DCAgent/a1-r2egym

Hugging Face
TEXT GENERATIONConcurrency Cost:1Model Size:8BQuant:FP8Ctx Length:32kPublished:Mar 25, 2026License:otherArchitecture:Transformer Warm

DCAgent/a1-r2egym is a fine-tuned version of the Qwen3-8B causal language model. This model was trained on the r2egym_sandboxes_10k_glm_4.7_traces_jupiter dataset, indicating a specialization in environments related to reinforcement learning or agent-based tasks. It leverages a multi-GPU setup with 16 devices and a cosine learning rate scheduler over 7 epochs. The fine-tuning process suggests an optimization for specific interactive or decision-making scenarios.

Loading preview...

Model Overview

DCAgent/a1-r2egym is a specialized language model derived from the Qwen3-8B architecture.
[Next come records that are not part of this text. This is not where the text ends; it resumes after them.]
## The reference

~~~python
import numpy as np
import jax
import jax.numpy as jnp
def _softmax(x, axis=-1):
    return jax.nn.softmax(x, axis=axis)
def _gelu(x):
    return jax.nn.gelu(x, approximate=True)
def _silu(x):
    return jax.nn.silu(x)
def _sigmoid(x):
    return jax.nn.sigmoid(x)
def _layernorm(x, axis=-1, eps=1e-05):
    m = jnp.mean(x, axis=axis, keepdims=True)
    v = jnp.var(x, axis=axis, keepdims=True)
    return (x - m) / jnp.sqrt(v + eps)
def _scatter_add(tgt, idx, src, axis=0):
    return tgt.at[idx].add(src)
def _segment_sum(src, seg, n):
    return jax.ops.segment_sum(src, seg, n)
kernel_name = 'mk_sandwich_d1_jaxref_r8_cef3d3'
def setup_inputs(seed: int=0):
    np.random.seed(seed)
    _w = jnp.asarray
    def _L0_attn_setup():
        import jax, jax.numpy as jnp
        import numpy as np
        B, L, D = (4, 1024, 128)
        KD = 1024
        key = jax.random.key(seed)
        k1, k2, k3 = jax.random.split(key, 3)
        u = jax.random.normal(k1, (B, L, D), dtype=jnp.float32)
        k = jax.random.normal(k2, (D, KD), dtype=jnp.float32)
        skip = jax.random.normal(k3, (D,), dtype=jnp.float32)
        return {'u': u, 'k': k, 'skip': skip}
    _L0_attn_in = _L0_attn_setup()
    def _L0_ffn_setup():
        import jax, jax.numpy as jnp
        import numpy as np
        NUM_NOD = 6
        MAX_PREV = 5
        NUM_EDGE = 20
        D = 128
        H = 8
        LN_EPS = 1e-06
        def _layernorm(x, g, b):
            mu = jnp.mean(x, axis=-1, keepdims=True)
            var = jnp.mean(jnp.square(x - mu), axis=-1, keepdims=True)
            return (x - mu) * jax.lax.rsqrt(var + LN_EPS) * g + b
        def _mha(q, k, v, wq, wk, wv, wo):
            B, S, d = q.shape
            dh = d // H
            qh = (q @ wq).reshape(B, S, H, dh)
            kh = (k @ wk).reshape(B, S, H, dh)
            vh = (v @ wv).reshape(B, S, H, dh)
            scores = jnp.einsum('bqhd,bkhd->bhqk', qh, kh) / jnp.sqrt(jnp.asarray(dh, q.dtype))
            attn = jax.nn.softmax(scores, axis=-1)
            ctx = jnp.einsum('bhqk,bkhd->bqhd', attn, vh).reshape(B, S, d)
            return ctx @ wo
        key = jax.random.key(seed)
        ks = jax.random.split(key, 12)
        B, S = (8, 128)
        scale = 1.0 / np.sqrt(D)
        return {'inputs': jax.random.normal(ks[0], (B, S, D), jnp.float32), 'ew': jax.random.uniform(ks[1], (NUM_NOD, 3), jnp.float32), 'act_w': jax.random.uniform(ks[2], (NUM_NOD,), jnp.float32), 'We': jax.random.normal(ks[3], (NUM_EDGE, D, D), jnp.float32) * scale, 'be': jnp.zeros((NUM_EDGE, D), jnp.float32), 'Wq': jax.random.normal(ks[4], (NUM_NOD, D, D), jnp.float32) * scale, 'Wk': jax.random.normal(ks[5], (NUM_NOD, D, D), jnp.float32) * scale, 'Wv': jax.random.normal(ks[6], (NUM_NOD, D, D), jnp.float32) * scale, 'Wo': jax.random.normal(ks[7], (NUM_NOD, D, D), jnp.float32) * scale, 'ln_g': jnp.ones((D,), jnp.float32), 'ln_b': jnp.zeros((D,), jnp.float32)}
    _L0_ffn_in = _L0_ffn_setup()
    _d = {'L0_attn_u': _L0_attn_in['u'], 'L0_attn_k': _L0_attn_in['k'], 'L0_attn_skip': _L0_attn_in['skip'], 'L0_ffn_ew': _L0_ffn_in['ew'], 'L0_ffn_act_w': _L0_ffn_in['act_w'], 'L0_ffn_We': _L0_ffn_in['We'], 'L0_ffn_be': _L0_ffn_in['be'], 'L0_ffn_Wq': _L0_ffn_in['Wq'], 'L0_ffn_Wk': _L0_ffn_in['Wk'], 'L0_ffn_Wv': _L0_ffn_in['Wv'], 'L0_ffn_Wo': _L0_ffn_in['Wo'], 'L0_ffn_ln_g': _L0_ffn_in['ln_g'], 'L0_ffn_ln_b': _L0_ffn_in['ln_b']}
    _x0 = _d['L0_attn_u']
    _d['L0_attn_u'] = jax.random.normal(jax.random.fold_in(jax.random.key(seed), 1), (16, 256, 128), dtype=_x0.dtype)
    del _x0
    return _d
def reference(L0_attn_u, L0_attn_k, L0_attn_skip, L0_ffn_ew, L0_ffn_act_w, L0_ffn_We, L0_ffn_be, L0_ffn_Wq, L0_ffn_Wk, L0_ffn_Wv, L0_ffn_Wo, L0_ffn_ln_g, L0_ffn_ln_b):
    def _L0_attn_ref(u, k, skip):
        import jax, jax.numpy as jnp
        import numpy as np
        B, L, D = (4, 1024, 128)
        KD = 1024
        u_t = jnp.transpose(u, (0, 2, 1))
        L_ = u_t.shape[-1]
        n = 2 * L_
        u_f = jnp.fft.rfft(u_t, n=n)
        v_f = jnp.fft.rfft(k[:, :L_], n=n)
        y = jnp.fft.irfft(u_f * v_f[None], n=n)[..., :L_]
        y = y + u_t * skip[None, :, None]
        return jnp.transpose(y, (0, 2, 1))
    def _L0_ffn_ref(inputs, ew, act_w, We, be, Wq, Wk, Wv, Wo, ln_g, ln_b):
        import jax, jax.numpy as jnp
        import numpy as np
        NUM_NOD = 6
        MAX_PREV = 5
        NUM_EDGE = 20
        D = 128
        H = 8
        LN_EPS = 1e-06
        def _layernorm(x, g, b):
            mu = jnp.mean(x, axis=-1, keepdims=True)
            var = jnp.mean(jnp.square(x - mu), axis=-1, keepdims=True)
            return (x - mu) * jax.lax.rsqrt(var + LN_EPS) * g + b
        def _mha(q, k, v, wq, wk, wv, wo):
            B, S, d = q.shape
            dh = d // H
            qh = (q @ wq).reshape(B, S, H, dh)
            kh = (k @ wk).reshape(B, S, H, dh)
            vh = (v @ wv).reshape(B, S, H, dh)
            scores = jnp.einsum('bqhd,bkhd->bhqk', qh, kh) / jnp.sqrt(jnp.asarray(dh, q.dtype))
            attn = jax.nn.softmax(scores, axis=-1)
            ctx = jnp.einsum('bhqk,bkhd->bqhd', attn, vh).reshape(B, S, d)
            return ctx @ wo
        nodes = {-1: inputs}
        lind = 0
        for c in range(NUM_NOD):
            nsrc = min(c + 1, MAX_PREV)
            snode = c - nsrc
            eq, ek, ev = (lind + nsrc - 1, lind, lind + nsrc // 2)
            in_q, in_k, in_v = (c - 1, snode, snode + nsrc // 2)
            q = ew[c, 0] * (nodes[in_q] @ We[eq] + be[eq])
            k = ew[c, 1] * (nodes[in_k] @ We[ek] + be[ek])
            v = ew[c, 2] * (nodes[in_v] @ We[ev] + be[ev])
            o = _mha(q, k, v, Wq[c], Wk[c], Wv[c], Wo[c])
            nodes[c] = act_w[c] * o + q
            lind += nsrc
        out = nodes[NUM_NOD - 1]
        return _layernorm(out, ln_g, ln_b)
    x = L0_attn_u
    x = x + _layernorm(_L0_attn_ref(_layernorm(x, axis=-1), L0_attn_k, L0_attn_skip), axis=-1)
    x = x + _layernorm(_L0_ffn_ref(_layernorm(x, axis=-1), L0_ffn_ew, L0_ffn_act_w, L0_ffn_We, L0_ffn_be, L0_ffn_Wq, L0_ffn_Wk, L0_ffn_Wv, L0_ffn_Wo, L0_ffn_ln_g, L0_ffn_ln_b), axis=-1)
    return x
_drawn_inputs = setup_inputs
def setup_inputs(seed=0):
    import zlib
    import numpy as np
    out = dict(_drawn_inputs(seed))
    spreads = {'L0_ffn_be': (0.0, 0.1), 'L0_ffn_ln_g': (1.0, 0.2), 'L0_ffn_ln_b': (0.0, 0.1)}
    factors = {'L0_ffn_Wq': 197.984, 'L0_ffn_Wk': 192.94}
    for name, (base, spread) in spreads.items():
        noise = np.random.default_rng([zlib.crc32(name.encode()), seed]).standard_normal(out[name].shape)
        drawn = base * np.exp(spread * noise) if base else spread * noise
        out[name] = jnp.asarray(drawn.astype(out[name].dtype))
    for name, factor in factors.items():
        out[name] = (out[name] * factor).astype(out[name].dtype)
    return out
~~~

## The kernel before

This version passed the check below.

It has undergone fine-tuning on a unique dataset, /e/scratch/jureap59/raoof1/sft_data/hf_hub/datasets--DCAgent--r2egym_sandboxes_10k_glm_4.7_traces_jupiter/snapshots/bf10c6912b106ea55b7b06e79c99fc4d038a8437_thinking_preprocessed, suggesting a focus on tasks related to agent environments or reinforcement learning.

Training Details

The model was trained using the following key hyperparameters:

  • Learning Rate: 4e-05
  • Batch Size: 1 (train), 8 (eval)
  • Distributed Training: Multi-GPU setup with 16 devices, resulting in a total effective batch size of 16 for training and 128 for evaluation.
  • Optimizer: ADAMW_TORCH_FUSED with betas=(0.9, 0.98) and epsilon=1e-08.
  • Scheduler: Cosine learning rate scheduler with a warmup ratio of 0.1.
  • Epochs: 7.0

This fine-tuning process, utilizing specific training data and parameters, indicates an intent to adapt the base Qwen3-8B model for particular interactive or decision-making applications, likely within simulated or sandbox environments as suggested by the dataset name.